[Opening TASK DATA section]

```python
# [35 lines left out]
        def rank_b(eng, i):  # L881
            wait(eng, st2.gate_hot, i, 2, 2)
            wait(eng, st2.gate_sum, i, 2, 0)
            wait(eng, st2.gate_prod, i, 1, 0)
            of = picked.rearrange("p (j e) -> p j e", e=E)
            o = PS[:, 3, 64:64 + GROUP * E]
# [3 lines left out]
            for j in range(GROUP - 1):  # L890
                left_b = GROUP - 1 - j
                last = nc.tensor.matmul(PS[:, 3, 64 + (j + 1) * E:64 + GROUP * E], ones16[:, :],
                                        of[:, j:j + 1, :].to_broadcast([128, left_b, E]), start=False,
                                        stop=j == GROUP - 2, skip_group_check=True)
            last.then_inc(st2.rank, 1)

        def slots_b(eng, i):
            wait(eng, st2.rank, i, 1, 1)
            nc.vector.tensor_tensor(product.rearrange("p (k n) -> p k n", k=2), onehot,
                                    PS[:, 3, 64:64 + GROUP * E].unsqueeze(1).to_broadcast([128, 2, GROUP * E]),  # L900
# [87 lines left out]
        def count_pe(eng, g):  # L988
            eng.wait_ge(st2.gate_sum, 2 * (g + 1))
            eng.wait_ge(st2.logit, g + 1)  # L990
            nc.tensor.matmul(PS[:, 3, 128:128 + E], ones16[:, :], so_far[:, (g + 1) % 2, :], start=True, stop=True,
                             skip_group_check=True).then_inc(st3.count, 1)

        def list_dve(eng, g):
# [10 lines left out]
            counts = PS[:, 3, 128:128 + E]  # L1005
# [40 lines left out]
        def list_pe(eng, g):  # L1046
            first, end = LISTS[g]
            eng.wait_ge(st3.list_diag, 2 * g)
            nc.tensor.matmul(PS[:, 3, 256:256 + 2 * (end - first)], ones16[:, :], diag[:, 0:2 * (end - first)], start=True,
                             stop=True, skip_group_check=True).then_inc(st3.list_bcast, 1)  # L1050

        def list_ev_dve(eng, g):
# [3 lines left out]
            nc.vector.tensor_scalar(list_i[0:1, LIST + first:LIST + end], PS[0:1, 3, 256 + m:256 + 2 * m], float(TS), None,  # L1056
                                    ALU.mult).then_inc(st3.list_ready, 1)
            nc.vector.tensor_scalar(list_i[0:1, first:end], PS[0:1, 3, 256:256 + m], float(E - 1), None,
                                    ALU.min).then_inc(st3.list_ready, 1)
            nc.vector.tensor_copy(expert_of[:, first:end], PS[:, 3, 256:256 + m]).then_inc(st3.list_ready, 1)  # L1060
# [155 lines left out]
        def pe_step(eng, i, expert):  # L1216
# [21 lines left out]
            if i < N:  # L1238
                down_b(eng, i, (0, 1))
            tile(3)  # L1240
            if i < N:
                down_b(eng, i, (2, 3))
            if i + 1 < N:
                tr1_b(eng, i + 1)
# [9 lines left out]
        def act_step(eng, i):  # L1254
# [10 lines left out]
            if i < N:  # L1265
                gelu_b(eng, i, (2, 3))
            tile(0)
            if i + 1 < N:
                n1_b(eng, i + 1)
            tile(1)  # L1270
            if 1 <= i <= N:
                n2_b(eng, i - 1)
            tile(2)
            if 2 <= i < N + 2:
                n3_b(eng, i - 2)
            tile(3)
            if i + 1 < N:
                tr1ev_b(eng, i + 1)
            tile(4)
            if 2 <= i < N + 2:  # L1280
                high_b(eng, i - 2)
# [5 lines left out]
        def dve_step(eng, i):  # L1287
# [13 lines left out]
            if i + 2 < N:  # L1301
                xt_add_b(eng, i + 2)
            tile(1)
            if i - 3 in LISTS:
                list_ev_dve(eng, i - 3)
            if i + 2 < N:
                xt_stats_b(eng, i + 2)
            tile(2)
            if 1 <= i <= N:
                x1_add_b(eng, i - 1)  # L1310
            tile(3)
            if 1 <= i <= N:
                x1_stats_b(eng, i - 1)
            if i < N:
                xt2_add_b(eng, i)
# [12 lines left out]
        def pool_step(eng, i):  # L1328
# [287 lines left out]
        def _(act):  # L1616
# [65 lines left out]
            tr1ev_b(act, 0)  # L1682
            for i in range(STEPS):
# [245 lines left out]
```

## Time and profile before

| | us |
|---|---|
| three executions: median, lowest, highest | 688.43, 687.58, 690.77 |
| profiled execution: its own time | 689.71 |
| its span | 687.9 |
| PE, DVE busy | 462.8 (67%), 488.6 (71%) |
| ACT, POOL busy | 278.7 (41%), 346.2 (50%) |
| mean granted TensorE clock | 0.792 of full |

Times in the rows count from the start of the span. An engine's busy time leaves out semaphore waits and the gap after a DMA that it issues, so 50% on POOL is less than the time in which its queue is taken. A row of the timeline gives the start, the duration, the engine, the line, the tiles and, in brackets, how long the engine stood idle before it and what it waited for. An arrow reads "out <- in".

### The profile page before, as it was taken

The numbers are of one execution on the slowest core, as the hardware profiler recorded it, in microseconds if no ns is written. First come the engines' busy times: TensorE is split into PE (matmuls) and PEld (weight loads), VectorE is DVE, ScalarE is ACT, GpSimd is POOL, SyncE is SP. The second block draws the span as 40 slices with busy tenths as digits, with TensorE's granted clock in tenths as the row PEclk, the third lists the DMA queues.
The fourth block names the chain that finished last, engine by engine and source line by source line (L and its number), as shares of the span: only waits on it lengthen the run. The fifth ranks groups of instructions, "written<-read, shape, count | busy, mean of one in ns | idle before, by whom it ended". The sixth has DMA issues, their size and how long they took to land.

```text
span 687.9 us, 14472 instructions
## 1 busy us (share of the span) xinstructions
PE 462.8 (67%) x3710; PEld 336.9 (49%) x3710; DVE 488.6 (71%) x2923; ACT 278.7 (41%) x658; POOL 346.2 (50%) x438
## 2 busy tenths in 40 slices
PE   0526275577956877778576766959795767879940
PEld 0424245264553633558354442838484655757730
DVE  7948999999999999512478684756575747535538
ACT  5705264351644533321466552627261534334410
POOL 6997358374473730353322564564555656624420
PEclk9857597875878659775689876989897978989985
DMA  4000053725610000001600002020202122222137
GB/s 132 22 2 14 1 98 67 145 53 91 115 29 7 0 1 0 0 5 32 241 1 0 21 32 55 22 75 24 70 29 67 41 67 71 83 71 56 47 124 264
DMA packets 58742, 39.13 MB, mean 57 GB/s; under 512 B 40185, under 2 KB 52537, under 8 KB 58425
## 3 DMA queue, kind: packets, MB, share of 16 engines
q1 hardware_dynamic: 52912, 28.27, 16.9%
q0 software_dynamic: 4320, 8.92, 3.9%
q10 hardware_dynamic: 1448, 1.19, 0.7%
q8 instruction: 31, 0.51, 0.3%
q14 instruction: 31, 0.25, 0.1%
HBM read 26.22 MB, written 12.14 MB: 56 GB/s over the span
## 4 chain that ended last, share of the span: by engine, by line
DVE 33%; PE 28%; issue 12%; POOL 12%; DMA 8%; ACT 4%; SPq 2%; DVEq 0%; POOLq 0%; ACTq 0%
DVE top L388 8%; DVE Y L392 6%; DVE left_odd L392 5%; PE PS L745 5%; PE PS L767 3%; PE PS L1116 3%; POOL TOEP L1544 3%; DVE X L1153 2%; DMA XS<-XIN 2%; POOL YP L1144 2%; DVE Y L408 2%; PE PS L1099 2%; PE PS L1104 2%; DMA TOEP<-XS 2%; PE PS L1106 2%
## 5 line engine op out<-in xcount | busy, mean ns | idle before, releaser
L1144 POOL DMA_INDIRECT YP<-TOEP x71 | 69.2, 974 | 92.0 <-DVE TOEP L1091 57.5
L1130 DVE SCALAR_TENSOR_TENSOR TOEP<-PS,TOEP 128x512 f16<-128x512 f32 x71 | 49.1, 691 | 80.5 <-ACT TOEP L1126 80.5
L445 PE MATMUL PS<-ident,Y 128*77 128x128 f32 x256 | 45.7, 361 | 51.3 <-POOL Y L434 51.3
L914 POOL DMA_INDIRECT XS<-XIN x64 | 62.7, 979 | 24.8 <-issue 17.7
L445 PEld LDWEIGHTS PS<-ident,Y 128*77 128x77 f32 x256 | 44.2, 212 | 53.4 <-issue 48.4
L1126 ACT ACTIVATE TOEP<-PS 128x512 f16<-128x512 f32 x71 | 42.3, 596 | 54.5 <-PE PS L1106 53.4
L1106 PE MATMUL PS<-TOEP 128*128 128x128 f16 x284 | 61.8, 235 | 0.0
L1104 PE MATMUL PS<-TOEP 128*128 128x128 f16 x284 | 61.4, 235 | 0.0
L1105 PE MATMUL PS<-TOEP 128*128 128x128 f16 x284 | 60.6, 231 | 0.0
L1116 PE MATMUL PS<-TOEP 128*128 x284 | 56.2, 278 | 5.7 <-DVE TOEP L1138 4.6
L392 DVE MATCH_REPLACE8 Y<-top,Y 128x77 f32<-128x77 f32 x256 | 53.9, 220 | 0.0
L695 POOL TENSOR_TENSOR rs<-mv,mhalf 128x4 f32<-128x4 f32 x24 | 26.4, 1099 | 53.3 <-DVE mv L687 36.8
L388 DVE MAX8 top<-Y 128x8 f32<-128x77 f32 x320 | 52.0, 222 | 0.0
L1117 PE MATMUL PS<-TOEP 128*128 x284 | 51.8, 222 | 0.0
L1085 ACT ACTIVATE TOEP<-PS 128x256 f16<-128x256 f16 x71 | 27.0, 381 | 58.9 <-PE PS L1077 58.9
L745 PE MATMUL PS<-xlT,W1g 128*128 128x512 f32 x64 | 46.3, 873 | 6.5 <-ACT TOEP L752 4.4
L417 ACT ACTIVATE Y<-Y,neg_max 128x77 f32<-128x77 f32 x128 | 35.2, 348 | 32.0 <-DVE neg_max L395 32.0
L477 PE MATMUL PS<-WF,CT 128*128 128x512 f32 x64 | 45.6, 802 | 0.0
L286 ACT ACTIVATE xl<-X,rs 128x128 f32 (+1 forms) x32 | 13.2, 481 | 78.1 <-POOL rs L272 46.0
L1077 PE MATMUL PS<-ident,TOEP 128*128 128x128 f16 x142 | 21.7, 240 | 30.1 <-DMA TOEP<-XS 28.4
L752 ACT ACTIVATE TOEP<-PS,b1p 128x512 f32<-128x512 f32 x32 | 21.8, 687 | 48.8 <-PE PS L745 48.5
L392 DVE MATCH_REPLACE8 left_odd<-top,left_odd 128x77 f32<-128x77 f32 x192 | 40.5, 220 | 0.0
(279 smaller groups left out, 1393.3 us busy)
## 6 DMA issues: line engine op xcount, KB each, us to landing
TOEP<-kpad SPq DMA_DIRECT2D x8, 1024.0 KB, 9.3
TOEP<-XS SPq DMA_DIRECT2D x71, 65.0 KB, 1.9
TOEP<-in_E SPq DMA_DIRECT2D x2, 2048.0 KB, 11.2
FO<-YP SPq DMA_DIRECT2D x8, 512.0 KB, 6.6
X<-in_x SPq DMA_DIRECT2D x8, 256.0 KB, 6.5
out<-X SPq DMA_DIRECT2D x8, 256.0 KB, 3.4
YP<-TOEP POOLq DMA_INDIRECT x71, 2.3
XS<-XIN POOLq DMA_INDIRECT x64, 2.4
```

[Closing TASK DATA section]
[Opening TASK DATA section]

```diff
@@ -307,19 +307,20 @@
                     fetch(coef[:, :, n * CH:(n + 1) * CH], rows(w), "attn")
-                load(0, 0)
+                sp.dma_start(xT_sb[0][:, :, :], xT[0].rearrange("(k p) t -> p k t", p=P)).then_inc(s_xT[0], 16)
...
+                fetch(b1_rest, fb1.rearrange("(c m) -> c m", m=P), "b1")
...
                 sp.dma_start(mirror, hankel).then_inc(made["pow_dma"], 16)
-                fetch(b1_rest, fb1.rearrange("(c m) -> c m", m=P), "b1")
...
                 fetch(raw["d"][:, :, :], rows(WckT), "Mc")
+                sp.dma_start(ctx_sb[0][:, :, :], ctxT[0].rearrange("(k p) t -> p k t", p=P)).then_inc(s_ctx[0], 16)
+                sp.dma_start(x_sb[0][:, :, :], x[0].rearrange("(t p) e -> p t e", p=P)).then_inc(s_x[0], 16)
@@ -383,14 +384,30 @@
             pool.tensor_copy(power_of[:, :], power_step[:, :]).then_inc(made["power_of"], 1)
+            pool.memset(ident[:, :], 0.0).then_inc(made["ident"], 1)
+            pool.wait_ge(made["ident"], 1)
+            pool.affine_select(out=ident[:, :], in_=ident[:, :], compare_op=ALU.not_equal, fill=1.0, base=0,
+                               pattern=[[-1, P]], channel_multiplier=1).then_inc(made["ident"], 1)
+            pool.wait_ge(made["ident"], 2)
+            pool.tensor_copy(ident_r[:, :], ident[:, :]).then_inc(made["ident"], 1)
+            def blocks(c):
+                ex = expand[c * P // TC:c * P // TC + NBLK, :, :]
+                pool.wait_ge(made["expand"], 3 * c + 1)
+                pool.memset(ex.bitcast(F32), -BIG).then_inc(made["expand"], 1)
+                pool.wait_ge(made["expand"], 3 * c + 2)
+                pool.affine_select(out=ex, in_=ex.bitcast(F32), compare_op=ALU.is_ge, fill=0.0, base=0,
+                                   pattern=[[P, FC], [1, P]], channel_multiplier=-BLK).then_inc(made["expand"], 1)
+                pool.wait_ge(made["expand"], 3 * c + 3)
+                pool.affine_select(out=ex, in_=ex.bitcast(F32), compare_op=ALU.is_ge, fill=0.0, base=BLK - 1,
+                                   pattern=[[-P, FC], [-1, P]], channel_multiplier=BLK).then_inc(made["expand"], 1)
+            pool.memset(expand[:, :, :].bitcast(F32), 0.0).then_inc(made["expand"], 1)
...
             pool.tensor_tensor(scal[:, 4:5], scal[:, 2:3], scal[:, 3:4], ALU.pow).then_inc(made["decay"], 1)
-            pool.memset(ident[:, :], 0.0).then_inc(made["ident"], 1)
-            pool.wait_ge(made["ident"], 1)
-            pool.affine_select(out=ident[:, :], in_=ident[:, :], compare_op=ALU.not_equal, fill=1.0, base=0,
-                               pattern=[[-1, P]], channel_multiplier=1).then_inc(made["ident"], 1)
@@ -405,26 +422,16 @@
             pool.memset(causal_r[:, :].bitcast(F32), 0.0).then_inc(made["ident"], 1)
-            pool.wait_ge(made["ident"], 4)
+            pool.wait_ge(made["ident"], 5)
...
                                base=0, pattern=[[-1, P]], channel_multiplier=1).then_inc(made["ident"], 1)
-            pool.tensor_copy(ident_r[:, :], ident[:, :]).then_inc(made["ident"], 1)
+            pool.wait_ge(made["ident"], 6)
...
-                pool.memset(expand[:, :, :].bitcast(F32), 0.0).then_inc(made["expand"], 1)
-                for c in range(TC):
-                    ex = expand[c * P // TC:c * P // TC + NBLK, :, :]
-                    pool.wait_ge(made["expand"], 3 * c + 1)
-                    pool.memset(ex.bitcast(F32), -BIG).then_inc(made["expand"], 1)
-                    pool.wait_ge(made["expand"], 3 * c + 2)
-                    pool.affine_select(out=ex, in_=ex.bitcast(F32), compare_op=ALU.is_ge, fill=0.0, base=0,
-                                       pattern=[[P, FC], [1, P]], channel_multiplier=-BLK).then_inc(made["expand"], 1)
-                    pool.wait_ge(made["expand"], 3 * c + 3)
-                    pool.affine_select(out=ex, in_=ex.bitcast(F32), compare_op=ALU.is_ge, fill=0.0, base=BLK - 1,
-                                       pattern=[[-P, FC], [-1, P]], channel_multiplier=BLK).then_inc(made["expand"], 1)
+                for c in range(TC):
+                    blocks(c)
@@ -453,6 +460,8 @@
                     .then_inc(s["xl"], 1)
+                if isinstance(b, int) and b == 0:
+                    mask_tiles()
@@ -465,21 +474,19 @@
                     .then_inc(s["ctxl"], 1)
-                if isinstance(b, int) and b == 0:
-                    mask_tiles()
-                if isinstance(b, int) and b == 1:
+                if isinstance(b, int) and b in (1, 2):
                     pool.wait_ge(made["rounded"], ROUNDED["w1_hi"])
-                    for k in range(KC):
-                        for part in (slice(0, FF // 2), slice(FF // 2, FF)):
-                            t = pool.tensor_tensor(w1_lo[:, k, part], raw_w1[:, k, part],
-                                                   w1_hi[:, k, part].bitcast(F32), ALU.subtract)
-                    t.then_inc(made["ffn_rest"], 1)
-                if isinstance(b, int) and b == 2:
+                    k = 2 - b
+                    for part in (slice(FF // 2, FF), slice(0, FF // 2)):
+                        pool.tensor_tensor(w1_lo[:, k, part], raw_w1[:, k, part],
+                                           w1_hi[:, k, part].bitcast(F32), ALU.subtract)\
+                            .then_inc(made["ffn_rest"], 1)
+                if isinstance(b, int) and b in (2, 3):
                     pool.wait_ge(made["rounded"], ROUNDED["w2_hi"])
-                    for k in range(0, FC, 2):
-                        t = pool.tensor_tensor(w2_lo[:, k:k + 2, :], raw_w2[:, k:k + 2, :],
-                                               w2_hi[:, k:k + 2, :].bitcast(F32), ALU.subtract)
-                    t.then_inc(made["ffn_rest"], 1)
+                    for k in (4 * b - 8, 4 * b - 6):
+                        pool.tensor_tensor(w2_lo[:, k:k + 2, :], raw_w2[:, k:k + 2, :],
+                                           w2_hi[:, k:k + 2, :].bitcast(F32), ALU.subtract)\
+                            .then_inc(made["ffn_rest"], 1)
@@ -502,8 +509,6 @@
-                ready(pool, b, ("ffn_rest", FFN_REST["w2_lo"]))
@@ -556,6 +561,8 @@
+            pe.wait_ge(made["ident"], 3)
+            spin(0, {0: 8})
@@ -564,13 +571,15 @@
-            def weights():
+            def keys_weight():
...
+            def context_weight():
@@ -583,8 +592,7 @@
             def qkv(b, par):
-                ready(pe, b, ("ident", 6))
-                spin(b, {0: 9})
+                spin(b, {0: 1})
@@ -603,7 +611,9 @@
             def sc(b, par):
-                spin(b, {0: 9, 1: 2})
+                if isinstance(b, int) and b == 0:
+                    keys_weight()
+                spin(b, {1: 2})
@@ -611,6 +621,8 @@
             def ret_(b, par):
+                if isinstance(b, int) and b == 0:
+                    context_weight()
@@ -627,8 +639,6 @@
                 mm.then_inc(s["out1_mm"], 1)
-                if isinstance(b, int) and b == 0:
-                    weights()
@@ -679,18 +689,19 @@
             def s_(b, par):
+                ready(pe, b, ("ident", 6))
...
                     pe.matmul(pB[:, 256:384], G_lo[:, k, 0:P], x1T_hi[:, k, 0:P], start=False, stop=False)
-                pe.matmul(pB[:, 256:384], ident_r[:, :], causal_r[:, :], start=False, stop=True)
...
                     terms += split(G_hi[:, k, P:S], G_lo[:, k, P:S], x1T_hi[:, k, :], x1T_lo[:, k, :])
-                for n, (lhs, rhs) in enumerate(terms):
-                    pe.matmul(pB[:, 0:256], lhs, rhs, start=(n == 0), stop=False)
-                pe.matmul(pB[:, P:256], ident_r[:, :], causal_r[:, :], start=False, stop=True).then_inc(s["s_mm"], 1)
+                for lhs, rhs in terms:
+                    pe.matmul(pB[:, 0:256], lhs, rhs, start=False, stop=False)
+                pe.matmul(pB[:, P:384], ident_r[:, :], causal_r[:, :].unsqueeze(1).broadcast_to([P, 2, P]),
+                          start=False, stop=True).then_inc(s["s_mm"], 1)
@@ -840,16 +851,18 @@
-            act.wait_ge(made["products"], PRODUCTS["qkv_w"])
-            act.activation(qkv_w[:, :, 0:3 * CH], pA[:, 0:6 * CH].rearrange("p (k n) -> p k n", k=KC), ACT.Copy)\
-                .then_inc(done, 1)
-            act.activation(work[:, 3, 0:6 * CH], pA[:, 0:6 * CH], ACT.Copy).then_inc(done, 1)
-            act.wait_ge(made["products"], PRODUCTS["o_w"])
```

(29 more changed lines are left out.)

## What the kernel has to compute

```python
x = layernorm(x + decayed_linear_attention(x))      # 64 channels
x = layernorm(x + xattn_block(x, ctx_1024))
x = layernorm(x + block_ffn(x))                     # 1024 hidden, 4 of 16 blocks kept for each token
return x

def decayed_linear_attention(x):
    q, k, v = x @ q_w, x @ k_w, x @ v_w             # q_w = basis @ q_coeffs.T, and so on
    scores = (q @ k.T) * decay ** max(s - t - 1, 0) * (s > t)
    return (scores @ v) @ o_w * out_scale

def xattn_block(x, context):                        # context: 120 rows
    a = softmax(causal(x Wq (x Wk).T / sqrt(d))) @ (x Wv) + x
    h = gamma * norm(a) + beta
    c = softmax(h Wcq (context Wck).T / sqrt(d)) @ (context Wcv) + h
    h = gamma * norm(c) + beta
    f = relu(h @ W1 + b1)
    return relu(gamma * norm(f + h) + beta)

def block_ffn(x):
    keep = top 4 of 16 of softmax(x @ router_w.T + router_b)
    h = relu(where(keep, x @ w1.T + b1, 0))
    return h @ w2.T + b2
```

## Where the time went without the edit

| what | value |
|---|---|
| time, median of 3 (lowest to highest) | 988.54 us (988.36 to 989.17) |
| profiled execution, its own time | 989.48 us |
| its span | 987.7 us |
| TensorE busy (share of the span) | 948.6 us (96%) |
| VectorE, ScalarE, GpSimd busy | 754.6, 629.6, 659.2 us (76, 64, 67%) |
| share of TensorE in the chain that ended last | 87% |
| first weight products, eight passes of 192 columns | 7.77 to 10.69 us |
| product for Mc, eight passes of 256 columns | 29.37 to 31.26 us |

[Closing TASK DATA section]

### INSTRUCTIONS TO FOLLOW
Answer with one number only, the count of lines in the material above that hold "ACTIVATE".

### SOLVED PROBLEM
5